Occasional guideline slips: A few replies modify unchanged lines, suggest new imports, or duplicate suggestions, showing imperfect compliance with instructions.

Claude-Opus-4.5 (high thinking budget)¶

Final score: 30.3

Strengths:

High rule compliance & formatting: Consistently produces valid YAML, respects the ≤3-suggestion limit, and usually confines edits to added lines, avoiding many guideline violations seen in peers.
Low false-positive rate: Tends to stay silent unless convinced of a real problem; when the diff is a pure version bump / docs tweak it often (correctly) returns an empty list, beating noisier baselines.
Clear, focused patches when it fires: In the minority of cases where it does spot a bug, it explains the issue crisply and supplies concise, copy-paste-able code snippets.

Weaknesses:

Very low recall: In the vast majority of examples it misses obvious critical issues or suggests only a subset, frequently returning an empty list; this places it below most baselines on overall usefulness.
Shallow coverage: Even when it catches a defect it typically lists a single point and overlooks other high-impact problems present in the same diff.
Occasional incorrect or incomplete fixes: A non-trivial number of suggestions are wrong, compile-breaking, duplicate unchanged code, or touch out-of-scope lines, reducing trust.
Inconsistent severity tagging & duplication: Sometimes mis-labels critical vs general, repeats the same suggestion, or leaves improved_code blocks empty.

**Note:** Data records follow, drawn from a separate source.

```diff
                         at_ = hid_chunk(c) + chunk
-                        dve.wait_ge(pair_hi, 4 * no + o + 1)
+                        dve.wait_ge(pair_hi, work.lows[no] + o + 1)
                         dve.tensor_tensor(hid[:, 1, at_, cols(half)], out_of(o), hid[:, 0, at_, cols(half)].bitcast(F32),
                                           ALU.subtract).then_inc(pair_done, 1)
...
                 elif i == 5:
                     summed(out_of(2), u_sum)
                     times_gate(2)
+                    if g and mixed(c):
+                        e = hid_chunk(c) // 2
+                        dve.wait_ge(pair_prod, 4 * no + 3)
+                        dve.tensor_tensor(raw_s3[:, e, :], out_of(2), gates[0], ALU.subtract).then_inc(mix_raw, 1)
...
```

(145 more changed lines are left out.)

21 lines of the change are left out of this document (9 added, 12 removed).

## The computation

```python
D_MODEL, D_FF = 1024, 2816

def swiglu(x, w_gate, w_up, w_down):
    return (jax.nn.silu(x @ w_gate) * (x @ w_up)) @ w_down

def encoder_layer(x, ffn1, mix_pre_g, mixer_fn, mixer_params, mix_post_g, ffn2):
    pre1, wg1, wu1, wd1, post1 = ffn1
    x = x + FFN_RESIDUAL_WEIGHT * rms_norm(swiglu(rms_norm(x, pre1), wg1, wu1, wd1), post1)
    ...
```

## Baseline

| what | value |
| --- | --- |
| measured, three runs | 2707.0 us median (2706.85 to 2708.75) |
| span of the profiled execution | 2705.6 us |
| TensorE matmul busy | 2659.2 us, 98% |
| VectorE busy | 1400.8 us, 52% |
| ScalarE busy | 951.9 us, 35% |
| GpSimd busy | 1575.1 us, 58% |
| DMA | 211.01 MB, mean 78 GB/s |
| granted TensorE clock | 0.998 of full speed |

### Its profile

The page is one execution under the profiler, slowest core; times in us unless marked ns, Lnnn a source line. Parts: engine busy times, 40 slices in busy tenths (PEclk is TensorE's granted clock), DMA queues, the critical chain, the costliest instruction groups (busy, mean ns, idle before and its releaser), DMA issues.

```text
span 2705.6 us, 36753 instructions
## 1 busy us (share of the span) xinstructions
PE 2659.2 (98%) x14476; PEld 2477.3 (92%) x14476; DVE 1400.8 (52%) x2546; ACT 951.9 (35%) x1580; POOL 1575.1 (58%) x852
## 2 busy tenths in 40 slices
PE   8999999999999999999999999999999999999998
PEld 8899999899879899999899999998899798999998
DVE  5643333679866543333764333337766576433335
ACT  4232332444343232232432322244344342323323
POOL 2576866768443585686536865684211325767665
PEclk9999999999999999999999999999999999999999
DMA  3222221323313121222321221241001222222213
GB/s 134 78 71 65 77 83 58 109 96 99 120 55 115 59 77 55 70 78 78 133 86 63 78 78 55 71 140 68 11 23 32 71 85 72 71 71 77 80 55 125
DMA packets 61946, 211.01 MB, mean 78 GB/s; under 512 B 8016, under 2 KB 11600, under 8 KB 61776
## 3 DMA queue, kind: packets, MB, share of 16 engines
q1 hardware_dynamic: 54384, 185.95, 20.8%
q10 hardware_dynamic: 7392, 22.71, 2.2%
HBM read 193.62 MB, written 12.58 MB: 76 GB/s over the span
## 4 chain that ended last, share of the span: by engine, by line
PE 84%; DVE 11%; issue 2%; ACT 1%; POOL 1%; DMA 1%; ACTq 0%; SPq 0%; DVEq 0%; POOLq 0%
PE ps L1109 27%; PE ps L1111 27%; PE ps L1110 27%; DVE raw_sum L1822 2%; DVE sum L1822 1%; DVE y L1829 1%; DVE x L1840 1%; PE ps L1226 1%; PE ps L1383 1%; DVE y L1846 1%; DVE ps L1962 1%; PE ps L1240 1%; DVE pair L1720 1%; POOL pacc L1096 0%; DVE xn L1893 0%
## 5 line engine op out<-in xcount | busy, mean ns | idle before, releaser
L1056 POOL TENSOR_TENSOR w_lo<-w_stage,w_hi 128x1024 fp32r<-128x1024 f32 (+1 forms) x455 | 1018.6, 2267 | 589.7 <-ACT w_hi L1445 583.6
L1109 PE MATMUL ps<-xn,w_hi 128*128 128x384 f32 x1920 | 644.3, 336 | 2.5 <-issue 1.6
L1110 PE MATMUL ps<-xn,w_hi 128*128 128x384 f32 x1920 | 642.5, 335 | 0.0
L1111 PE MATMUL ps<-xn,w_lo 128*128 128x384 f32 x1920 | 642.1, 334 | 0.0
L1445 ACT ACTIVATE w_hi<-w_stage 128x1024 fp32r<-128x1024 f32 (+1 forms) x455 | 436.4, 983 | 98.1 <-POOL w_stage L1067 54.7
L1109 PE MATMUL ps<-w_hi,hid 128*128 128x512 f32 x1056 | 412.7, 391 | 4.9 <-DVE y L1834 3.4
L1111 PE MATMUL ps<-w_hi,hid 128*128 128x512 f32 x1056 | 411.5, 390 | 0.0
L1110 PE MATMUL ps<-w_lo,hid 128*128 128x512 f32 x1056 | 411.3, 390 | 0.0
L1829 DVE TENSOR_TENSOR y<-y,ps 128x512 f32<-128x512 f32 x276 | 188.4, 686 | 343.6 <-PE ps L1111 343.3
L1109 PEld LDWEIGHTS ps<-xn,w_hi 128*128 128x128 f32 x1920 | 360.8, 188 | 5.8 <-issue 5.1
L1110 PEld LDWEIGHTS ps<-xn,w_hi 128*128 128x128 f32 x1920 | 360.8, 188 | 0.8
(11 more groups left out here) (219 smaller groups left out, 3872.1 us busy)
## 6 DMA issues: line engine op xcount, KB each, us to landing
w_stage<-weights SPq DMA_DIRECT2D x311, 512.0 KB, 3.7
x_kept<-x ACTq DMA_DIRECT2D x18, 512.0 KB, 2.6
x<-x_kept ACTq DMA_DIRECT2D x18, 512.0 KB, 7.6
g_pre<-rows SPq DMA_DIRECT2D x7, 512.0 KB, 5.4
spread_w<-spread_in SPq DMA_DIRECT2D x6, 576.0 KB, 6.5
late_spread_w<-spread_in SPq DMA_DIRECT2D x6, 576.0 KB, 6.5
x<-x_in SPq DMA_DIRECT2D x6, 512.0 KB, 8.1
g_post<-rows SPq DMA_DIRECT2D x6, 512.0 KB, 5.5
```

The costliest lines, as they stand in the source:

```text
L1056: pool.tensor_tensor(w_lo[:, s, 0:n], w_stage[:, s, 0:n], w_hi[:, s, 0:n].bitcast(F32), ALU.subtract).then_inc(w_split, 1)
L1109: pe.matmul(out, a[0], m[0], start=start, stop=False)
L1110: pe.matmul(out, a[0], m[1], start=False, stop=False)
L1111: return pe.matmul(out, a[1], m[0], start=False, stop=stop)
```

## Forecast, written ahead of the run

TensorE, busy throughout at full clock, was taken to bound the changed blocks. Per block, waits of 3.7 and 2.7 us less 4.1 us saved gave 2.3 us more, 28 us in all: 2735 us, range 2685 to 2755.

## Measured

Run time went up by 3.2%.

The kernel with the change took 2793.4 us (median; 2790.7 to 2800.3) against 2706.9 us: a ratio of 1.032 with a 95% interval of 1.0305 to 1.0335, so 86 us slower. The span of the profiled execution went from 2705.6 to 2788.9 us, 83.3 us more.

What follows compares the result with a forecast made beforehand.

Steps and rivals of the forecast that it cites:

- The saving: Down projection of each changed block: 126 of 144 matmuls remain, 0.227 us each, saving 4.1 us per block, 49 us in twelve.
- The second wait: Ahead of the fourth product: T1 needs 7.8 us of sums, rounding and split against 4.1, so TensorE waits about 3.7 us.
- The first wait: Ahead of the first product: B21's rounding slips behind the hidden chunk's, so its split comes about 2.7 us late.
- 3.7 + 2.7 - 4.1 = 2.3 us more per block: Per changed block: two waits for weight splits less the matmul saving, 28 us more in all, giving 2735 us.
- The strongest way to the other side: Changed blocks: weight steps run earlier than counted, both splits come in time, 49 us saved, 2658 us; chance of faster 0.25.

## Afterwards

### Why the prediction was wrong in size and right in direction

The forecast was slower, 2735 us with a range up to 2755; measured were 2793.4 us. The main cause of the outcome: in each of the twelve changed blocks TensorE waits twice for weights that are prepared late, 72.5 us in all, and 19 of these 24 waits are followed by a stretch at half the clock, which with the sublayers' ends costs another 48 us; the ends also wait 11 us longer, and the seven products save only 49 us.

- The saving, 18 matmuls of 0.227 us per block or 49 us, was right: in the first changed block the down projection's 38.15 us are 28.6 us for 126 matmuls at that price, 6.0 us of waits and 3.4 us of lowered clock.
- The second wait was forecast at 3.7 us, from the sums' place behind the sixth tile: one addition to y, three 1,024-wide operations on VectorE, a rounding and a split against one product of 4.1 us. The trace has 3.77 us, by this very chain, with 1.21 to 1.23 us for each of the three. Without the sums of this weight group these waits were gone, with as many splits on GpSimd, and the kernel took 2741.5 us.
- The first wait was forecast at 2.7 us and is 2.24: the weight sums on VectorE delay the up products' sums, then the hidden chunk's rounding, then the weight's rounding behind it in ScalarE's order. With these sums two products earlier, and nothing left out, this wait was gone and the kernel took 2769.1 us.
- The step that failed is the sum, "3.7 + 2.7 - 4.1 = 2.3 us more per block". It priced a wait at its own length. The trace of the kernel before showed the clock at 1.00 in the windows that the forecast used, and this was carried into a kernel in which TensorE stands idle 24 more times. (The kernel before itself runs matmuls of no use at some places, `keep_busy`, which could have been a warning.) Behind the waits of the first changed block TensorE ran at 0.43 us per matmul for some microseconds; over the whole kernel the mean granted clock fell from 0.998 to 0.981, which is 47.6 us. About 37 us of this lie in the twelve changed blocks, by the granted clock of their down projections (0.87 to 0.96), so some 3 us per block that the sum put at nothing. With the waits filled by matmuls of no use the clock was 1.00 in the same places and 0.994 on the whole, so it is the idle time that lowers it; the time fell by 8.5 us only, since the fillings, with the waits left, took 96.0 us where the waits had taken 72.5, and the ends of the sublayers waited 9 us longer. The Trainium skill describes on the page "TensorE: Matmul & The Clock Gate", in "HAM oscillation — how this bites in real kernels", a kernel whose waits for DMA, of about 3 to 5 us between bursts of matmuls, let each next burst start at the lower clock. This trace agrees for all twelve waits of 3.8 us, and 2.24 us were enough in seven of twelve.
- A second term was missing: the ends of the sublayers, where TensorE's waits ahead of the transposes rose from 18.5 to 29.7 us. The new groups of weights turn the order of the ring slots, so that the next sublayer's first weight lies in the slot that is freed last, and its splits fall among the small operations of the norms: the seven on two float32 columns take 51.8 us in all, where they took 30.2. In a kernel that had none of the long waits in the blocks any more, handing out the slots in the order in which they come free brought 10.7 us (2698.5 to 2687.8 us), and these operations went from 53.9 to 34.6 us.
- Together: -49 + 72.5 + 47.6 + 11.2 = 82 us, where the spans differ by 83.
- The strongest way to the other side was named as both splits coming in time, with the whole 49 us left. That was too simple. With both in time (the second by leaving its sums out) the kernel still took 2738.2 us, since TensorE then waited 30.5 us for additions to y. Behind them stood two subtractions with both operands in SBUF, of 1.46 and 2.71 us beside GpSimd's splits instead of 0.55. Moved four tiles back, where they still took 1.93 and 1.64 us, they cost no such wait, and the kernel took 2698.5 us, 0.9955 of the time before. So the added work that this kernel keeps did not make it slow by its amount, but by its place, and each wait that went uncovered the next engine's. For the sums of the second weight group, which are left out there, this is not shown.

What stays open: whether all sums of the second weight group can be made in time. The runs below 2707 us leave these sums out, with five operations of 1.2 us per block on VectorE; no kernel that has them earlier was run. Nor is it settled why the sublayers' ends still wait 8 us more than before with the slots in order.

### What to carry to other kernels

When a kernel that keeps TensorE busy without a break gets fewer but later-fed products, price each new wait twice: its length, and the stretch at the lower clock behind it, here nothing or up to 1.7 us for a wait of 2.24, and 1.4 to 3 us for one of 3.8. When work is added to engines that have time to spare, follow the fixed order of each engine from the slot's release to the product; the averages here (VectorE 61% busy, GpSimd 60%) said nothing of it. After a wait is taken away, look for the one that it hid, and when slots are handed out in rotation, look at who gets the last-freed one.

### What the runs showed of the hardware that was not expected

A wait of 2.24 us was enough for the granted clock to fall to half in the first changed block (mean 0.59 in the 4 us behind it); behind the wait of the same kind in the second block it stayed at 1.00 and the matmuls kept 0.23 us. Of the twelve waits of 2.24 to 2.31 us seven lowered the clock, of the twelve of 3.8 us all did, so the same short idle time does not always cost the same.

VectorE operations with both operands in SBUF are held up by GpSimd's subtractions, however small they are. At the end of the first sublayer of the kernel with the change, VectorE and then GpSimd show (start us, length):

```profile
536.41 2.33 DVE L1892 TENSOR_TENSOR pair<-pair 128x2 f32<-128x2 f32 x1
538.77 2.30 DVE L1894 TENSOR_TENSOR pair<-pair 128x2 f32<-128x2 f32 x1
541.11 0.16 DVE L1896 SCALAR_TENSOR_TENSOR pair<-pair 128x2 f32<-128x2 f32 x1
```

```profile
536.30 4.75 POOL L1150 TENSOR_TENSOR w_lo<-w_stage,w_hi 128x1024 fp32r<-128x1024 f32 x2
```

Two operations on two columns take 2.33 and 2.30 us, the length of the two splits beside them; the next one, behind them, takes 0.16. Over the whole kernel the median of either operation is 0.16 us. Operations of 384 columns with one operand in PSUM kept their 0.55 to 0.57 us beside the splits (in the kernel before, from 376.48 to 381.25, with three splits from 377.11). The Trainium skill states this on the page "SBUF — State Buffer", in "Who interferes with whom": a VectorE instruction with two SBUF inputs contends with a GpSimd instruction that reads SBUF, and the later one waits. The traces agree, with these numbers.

Appendix - Example Results¶

Some examples of benchmarked PRs and their results:

Models Used for Benchmarking¶

The following models were used for generating the benchmark baseline:

(1) anthropic_sonnet_3.7_v1:0

(2) claude-4-opus-20250514

(3) claude-4-sonnet-20250514

(4) claude-4-sonnet-20250514_thinking_2048

(5) gemini-2.5-flash-preview-04-17

(6) gemini-2.5-pro-preview-05-06

(7) gemini-2.5-pro-preview-06-05_1024

(8) gemini-2.5-pro-preview-06-05_4096

(9) gpt-4.1

(10) o3

(11) o4-mini_medium

Programming Languages¶

The PR benchmark dataset includes pull requests containing code in the following programming languages:

["Python", "JavaScript", "TypeScript", "Java", "CSharp", "PHP", "C++", "Go", "Rust", "Swift", "Kotlin", "Ruby", "Dart", "Scala"

Pull requests may also include non-code files such as YAML, JSON, Markdown, Dockerfile ,Shell, etc. The benchmarked models should also analyze these files, as they commonly appear in real-world pull requests.